Every line holding the string "einsum" is to be copied from the entries below.

(Material for the task begins)

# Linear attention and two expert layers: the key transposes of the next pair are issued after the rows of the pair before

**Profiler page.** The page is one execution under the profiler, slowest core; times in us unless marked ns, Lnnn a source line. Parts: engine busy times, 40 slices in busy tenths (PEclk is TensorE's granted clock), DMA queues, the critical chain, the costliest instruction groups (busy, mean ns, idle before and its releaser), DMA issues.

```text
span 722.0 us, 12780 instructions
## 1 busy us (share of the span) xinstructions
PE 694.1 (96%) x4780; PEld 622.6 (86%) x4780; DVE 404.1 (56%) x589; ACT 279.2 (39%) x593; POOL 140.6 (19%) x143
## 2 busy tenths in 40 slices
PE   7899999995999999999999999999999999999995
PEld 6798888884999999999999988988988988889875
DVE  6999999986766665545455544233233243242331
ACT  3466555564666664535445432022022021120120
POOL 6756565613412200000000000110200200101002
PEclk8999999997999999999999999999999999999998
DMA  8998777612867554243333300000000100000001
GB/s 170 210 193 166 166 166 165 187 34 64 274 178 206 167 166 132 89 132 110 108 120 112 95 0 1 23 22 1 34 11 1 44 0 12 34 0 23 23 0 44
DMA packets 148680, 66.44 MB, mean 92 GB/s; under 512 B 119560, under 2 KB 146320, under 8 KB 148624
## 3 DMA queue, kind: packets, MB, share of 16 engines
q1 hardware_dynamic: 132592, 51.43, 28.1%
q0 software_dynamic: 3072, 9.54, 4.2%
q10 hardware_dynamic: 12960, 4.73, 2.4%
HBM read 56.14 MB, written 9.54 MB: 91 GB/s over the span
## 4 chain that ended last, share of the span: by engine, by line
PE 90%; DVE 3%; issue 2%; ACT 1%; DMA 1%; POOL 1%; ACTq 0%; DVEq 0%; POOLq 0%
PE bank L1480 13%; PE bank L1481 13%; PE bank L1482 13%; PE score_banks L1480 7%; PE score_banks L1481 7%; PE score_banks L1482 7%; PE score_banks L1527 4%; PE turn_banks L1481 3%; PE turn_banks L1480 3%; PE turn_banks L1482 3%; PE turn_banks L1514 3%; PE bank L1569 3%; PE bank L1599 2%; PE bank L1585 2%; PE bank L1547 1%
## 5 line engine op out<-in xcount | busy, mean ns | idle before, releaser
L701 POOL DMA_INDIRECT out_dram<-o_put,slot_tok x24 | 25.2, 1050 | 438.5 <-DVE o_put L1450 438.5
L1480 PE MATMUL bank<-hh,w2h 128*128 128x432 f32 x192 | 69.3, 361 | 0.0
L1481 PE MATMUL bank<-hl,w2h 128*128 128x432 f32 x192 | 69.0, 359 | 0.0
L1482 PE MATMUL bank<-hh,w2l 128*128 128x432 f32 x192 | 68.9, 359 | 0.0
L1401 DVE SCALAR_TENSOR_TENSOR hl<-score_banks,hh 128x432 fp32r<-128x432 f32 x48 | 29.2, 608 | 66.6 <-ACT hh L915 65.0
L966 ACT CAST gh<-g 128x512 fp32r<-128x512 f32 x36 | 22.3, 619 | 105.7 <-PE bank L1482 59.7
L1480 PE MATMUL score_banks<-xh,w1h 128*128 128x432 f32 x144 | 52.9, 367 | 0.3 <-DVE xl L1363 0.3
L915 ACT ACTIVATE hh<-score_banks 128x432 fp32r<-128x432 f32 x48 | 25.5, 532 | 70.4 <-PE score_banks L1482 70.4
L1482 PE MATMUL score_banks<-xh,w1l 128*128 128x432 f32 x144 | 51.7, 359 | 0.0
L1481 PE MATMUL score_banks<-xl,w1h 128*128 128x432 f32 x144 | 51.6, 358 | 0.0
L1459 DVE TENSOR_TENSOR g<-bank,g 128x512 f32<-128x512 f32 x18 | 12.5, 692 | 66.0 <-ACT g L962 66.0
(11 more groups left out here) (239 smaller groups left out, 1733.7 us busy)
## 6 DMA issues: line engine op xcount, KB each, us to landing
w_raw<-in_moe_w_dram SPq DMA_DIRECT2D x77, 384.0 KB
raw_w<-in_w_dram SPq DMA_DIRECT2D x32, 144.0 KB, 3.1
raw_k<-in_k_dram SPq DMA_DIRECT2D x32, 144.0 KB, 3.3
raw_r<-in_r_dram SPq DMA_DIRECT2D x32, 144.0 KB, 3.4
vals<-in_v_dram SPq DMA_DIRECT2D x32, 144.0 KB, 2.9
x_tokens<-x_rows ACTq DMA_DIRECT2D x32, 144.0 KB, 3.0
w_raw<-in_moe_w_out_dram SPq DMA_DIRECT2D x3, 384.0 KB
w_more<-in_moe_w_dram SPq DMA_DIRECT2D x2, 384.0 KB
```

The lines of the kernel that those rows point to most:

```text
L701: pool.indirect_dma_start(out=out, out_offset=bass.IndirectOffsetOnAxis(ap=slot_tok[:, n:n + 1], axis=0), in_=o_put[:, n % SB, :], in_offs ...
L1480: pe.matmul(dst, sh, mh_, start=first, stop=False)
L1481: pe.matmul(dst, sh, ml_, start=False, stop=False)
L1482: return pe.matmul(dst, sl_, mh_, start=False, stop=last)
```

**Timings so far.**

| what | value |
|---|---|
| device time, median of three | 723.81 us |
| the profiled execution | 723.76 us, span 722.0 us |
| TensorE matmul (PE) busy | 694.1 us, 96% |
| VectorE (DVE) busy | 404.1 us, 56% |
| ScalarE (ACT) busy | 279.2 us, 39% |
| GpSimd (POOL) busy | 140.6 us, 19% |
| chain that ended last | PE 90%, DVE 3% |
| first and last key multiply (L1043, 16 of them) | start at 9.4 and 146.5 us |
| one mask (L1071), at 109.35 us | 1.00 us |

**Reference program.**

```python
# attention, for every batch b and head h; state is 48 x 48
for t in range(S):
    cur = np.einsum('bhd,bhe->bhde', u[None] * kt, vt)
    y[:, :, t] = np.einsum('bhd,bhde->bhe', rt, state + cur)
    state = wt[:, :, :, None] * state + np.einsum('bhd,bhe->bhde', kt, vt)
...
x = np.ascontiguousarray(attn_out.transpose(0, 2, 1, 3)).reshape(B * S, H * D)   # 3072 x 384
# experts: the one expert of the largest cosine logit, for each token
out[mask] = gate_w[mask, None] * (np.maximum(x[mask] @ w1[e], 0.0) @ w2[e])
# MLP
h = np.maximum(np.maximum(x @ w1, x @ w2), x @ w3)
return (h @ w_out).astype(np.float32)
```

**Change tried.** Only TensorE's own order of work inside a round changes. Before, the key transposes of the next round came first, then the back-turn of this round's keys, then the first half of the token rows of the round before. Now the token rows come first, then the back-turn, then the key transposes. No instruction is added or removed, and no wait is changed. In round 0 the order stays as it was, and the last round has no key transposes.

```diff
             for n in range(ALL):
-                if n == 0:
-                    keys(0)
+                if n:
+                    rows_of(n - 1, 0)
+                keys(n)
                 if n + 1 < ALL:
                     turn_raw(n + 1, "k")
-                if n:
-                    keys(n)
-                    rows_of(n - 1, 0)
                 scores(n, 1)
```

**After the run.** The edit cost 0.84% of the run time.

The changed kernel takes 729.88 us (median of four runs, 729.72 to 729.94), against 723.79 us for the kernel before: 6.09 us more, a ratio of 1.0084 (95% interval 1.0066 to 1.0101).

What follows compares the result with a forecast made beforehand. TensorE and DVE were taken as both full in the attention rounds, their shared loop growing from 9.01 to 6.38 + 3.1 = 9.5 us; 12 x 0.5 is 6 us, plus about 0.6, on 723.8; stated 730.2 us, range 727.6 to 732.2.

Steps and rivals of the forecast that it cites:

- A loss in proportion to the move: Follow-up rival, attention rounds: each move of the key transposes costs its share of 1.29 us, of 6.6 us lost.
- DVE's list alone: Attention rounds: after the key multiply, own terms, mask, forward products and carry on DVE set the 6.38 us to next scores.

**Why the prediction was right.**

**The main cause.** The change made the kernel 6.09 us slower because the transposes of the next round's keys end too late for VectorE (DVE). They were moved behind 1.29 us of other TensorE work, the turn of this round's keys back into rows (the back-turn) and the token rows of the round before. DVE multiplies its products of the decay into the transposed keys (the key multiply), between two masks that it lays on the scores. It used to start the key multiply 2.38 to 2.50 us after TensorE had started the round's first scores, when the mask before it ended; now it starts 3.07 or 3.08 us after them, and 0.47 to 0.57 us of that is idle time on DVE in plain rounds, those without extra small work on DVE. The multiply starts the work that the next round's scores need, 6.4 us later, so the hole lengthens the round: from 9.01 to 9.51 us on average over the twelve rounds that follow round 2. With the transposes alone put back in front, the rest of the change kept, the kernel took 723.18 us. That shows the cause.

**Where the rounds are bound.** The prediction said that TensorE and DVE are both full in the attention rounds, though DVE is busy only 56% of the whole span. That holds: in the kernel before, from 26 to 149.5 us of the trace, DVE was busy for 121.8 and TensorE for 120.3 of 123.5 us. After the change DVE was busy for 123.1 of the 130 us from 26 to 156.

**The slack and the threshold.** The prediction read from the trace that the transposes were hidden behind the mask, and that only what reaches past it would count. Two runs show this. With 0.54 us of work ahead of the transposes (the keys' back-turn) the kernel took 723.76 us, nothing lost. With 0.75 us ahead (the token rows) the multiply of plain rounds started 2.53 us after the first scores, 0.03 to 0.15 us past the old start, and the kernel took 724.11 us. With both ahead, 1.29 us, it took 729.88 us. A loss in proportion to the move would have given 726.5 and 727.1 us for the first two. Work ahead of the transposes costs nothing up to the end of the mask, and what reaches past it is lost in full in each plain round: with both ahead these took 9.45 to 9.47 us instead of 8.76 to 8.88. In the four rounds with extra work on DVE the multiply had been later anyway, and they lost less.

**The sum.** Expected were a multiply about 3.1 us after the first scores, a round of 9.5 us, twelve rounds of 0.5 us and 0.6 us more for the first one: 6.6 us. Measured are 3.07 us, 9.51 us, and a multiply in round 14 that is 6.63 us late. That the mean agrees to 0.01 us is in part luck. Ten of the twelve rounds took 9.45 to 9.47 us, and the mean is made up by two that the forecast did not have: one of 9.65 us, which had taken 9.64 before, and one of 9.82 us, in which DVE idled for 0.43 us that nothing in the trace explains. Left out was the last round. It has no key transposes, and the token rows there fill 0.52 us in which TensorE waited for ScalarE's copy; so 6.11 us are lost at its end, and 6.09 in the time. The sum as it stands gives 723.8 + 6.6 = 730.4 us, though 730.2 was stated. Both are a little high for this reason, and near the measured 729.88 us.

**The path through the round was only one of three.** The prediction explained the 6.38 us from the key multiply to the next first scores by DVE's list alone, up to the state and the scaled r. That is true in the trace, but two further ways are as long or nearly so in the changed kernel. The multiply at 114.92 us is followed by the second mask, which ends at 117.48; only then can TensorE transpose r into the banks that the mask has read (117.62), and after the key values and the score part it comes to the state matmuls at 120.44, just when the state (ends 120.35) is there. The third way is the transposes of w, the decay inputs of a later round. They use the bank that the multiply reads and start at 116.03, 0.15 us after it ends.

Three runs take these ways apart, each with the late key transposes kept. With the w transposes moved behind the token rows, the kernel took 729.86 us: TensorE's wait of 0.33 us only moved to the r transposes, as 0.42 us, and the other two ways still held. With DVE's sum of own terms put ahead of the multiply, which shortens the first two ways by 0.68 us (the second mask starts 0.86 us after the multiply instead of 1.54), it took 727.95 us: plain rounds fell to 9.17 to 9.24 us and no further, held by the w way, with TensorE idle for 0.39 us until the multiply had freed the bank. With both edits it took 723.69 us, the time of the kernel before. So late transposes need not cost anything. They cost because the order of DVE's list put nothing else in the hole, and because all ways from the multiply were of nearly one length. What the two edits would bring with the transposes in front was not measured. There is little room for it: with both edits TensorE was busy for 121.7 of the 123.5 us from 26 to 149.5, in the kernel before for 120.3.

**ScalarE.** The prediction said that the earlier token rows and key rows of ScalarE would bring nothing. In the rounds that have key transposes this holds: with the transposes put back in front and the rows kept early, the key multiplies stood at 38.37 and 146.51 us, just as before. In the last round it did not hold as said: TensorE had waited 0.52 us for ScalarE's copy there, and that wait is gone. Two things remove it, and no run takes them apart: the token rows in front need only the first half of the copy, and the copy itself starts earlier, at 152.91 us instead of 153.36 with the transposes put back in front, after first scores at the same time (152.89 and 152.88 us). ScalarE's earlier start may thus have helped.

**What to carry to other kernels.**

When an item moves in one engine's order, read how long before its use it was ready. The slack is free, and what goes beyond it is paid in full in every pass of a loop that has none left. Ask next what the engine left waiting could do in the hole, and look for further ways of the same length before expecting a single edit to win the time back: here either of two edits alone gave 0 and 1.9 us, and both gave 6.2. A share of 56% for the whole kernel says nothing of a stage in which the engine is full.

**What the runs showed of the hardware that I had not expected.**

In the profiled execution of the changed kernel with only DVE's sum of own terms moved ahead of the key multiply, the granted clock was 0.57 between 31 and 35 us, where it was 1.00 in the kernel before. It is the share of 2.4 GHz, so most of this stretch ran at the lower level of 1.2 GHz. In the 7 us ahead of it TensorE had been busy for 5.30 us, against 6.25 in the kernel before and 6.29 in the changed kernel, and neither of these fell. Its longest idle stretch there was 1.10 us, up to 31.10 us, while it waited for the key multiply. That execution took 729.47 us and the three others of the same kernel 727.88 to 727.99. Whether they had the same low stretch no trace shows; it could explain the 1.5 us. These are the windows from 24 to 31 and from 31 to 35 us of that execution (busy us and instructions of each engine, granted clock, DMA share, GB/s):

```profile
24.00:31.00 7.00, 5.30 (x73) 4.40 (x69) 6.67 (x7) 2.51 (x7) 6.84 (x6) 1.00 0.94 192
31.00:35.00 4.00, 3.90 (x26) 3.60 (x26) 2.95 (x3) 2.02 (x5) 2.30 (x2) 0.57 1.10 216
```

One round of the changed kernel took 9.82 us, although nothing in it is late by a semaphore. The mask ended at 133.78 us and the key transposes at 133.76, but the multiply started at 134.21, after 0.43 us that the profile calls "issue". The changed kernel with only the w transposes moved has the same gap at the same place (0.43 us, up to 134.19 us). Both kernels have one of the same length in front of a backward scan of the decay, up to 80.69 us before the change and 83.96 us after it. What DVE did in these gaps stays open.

(Material for the task ends)
(Material for the task begins)

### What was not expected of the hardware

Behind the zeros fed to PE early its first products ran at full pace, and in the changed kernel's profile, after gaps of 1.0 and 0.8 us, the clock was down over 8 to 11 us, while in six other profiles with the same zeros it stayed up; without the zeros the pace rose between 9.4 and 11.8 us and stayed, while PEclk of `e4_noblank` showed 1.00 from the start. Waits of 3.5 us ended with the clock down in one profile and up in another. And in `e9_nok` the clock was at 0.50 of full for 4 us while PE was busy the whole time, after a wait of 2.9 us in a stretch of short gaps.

(Material for the task ends)
(Material for the task begins)

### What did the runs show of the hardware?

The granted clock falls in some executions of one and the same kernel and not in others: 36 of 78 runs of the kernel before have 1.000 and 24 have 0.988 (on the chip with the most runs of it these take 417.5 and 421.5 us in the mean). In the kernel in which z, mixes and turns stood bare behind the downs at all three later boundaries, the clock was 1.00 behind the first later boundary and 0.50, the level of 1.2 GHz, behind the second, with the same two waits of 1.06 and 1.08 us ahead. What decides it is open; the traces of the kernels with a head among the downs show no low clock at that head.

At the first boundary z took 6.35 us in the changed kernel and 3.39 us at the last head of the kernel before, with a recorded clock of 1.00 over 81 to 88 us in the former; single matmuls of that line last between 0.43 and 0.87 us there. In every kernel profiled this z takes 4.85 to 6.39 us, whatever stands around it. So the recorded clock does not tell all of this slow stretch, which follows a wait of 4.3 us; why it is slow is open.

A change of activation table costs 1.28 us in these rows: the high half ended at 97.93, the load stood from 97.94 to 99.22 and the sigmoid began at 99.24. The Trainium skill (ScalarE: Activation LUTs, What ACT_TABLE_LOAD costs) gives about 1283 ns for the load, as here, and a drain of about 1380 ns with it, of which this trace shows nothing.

(Material for the task ends)

**Your solution:**
    cur = np.einsum('bhd,bhe->bhde', u[None] * kt, vt)
    y[:, :, t] = np.einsum('bhd,bhde->bhe', rt, state + cur)
    state = wt[:, :, :, None] * state + np.einsum('bhd,bhe->bhde', kt, vt)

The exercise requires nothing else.